_To do:_
Scan the listing below for the string "base" and copy each line where it turns up.

_Data extract:_
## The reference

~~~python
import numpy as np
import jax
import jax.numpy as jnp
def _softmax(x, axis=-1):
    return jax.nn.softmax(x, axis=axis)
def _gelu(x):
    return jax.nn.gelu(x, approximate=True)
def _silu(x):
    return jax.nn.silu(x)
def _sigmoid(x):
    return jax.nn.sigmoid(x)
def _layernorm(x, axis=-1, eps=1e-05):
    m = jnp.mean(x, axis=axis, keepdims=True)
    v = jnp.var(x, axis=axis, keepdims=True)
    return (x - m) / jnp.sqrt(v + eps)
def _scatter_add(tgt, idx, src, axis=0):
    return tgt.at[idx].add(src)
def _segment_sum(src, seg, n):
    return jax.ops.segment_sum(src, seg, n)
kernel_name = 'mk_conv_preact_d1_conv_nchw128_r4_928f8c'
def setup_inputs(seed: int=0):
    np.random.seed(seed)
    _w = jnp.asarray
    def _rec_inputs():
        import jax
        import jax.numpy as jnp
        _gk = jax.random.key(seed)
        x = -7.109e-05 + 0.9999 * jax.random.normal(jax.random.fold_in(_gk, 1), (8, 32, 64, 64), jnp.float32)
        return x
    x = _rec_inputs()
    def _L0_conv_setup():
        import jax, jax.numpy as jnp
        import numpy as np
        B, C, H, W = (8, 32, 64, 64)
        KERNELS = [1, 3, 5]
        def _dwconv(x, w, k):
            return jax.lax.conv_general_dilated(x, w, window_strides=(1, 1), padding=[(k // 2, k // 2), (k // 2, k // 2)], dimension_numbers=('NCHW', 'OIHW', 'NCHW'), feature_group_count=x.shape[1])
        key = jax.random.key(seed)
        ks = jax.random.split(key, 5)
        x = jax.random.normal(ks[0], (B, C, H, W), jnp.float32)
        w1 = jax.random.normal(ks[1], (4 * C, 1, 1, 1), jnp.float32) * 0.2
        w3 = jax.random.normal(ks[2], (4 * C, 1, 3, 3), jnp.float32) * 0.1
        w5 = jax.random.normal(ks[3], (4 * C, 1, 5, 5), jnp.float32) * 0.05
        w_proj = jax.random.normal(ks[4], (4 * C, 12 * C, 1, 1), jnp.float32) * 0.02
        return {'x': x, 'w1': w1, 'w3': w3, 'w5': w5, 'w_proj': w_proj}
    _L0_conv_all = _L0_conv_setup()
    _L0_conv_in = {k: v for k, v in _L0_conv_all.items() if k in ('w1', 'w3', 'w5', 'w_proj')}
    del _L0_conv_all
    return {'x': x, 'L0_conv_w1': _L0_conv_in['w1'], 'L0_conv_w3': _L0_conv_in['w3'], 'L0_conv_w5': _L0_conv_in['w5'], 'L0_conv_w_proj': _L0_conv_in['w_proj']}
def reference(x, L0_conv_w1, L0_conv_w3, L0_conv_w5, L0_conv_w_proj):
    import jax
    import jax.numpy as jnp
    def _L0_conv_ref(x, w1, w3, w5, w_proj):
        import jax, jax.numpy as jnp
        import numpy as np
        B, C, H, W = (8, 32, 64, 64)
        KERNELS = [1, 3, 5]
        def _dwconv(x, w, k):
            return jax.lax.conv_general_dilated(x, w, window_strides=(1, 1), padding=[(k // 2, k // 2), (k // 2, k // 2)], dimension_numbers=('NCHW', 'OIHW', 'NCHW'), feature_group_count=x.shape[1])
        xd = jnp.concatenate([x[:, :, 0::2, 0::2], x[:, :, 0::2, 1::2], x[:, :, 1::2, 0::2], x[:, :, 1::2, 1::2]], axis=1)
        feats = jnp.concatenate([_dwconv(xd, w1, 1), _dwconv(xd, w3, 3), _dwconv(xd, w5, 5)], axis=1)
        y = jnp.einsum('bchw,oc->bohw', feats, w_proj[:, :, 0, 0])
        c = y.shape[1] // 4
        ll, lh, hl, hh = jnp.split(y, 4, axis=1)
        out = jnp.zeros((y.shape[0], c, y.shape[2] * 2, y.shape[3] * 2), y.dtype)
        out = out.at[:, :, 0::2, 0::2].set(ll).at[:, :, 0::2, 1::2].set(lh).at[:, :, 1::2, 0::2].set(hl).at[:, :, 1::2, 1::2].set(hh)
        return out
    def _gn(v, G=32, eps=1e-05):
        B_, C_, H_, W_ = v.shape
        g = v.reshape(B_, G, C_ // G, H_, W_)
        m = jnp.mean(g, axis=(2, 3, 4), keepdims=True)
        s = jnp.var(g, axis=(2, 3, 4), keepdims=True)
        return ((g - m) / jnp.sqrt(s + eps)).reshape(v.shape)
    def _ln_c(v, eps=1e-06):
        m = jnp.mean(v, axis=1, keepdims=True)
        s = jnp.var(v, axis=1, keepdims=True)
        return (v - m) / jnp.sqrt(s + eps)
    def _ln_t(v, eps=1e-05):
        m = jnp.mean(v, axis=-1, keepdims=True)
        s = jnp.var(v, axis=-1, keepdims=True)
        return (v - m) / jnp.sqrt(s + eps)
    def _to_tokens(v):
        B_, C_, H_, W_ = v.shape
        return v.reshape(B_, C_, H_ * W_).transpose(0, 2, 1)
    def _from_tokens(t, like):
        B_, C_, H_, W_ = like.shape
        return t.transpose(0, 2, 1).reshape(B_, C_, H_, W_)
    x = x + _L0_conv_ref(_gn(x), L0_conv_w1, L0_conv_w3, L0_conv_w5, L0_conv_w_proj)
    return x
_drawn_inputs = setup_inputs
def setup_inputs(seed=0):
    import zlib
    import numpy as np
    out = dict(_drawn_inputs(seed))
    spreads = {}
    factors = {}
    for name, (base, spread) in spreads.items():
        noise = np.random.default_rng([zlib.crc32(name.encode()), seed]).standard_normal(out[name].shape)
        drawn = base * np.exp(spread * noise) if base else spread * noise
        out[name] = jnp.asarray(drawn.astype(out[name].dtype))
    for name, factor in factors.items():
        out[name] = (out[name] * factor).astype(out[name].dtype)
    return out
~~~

_Written response:_
    for name, (base, spread) in spreads.items():
        drawn = base * np.exp(spread * noise) if base else spread * noise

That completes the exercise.